(Data to process)

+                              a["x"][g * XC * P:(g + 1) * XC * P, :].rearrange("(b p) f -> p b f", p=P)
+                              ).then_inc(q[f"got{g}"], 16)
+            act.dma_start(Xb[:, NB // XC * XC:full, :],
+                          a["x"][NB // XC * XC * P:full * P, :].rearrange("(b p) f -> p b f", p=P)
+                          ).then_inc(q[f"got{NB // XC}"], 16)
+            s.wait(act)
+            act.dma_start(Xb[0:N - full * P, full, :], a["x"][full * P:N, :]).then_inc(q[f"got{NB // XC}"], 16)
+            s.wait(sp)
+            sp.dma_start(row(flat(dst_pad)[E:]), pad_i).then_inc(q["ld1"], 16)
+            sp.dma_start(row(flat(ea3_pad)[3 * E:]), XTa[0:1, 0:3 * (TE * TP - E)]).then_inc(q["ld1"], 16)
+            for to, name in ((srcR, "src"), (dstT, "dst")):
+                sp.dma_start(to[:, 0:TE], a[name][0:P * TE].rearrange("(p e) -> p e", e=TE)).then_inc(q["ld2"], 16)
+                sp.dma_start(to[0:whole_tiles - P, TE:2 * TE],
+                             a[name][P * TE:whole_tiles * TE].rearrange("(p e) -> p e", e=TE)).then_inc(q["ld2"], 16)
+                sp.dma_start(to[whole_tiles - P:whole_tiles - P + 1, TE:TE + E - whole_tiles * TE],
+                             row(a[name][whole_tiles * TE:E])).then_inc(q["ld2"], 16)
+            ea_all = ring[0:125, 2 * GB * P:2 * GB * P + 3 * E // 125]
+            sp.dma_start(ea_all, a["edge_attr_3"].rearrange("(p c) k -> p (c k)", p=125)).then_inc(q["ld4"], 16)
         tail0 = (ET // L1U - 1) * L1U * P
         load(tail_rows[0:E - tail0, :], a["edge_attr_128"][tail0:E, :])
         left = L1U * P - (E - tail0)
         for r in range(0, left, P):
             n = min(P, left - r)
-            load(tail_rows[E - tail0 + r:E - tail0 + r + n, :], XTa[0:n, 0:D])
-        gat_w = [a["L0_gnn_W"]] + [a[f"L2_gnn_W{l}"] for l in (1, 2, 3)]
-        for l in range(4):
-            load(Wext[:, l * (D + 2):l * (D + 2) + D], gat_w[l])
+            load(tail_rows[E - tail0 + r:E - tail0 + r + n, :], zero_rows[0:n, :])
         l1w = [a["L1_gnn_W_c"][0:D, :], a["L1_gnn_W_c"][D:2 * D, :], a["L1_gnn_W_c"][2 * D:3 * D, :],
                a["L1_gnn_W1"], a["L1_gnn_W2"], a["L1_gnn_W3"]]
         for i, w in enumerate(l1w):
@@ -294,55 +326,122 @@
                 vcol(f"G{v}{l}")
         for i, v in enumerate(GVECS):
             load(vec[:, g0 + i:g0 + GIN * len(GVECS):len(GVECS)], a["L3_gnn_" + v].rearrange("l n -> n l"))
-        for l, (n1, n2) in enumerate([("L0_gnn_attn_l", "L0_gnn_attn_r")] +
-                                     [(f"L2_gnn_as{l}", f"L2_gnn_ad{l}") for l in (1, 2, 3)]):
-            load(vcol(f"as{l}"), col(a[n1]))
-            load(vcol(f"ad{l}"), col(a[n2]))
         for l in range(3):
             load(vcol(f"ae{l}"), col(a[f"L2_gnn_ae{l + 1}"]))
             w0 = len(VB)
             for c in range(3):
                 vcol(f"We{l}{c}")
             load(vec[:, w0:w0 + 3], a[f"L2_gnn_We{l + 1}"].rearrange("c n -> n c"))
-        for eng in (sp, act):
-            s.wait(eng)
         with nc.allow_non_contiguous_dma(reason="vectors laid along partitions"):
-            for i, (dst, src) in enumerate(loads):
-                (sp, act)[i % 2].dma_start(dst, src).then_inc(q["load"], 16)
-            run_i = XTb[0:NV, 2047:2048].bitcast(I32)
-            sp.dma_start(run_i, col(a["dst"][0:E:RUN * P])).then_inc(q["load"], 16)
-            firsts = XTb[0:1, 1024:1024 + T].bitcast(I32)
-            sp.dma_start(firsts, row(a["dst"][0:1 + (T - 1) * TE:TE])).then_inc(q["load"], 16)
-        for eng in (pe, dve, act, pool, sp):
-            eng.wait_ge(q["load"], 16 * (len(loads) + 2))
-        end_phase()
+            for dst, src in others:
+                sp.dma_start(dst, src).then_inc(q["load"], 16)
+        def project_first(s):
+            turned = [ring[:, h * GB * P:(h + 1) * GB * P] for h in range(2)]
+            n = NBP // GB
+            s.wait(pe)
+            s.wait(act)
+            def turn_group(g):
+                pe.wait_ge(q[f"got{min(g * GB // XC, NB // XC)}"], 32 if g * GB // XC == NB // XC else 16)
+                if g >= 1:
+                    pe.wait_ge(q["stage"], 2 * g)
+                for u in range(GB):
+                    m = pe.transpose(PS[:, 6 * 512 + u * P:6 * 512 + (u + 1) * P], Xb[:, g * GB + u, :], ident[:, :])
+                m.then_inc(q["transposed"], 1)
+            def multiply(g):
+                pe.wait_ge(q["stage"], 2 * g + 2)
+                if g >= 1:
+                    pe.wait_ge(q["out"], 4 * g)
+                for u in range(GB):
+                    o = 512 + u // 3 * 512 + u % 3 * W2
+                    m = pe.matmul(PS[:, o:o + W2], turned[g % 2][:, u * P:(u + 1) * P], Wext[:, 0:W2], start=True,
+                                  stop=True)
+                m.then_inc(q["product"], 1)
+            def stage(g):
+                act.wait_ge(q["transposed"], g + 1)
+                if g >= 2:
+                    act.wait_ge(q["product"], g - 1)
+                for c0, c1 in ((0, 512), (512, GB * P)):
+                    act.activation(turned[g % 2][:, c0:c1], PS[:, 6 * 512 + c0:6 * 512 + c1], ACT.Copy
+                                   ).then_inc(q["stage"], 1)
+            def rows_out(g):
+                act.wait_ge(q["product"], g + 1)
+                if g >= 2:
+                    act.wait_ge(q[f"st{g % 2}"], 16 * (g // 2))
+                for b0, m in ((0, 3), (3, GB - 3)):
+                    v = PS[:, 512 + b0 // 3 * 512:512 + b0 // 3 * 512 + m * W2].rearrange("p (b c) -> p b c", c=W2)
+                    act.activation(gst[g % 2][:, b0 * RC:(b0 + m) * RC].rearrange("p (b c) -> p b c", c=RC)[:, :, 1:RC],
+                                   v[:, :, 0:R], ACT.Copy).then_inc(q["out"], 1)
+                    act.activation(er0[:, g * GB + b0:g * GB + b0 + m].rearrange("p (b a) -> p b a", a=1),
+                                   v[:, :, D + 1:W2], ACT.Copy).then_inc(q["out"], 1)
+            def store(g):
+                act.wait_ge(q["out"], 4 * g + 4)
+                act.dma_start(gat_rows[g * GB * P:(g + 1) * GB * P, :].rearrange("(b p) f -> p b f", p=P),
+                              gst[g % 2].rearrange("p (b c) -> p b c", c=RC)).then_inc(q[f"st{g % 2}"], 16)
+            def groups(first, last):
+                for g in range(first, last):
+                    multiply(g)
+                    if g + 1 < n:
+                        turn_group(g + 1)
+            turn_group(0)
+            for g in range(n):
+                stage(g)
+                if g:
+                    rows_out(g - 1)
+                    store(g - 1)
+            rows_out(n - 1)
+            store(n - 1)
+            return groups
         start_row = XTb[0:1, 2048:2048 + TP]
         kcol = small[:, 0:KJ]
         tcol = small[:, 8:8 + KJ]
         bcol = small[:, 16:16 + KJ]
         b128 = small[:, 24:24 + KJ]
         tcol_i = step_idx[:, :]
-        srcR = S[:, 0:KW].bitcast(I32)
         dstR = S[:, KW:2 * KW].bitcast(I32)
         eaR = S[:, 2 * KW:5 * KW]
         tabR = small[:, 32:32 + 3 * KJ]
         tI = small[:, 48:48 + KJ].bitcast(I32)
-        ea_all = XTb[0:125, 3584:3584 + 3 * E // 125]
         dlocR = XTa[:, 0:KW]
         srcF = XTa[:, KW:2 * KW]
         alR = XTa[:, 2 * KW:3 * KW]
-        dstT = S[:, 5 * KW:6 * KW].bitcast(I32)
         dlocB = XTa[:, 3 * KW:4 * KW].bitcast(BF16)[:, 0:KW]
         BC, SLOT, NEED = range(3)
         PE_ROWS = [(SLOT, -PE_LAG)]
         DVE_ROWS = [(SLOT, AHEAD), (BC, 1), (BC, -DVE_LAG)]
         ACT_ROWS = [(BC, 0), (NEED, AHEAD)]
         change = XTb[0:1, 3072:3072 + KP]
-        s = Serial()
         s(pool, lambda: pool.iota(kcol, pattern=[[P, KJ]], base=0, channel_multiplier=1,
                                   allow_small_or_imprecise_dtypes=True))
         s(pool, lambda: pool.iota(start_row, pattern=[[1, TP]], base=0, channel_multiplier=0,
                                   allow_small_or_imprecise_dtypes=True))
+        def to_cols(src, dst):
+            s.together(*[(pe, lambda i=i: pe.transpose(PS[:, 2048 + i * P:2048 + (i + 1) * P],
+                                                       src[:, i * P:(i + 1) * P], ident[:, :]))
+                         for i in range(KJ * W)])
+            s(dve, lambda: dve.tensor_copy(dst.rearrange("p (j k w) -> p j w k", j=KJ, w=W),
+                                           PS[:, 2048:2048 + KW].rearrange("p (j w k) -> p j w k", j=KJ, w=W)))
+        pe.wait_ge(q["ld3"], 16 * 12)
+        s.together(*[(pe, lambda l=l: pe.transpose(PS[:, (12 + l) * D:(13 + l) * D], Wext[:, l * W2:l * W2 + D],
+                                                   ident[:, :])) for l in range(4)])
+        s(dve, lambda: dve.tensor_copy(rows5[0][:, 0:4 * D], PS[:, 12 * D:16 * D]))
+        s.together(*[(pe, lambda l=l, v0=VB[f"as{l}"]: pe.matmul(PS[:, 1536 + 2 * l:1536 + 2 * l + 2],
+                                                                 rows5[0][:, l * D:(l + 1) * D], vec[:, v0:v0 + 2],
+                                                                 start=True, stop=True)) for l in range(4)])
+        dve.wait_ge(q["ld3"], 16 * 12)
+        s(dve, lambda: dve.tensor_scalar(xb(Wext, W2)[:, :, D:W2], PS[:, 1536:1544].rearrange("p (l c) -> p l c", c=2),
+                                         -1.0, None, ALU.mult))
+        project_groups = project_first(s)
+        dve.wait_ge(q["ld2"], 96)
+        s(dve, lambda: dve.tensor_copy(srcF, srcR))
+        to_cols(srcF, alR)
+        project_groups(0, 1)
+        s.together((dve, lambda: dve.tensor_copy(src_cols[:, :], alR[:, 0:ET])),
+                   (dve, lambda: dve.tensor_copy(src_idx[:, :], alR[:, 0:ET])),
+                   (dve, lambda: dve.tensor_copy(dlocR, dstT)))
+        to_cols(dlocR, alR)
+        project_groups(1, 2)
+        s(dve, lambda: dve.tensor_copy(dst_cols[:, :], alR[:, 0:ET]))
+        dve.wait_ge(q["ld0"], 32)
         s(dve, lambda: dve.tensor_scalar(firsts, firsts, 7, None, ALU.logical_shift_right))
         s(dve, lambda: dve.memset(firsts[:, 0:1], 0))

(Task brief) Reproduce every line of the material above that has the string "GVECS".

(Task result)
         for i, v in enumerate(GVECS):
             load(vec[:, g0 + i:g0 + GIN * len(GVECS):len(GVECS)], a["L3_gnn_" + v].rearrange("l n -> n l"))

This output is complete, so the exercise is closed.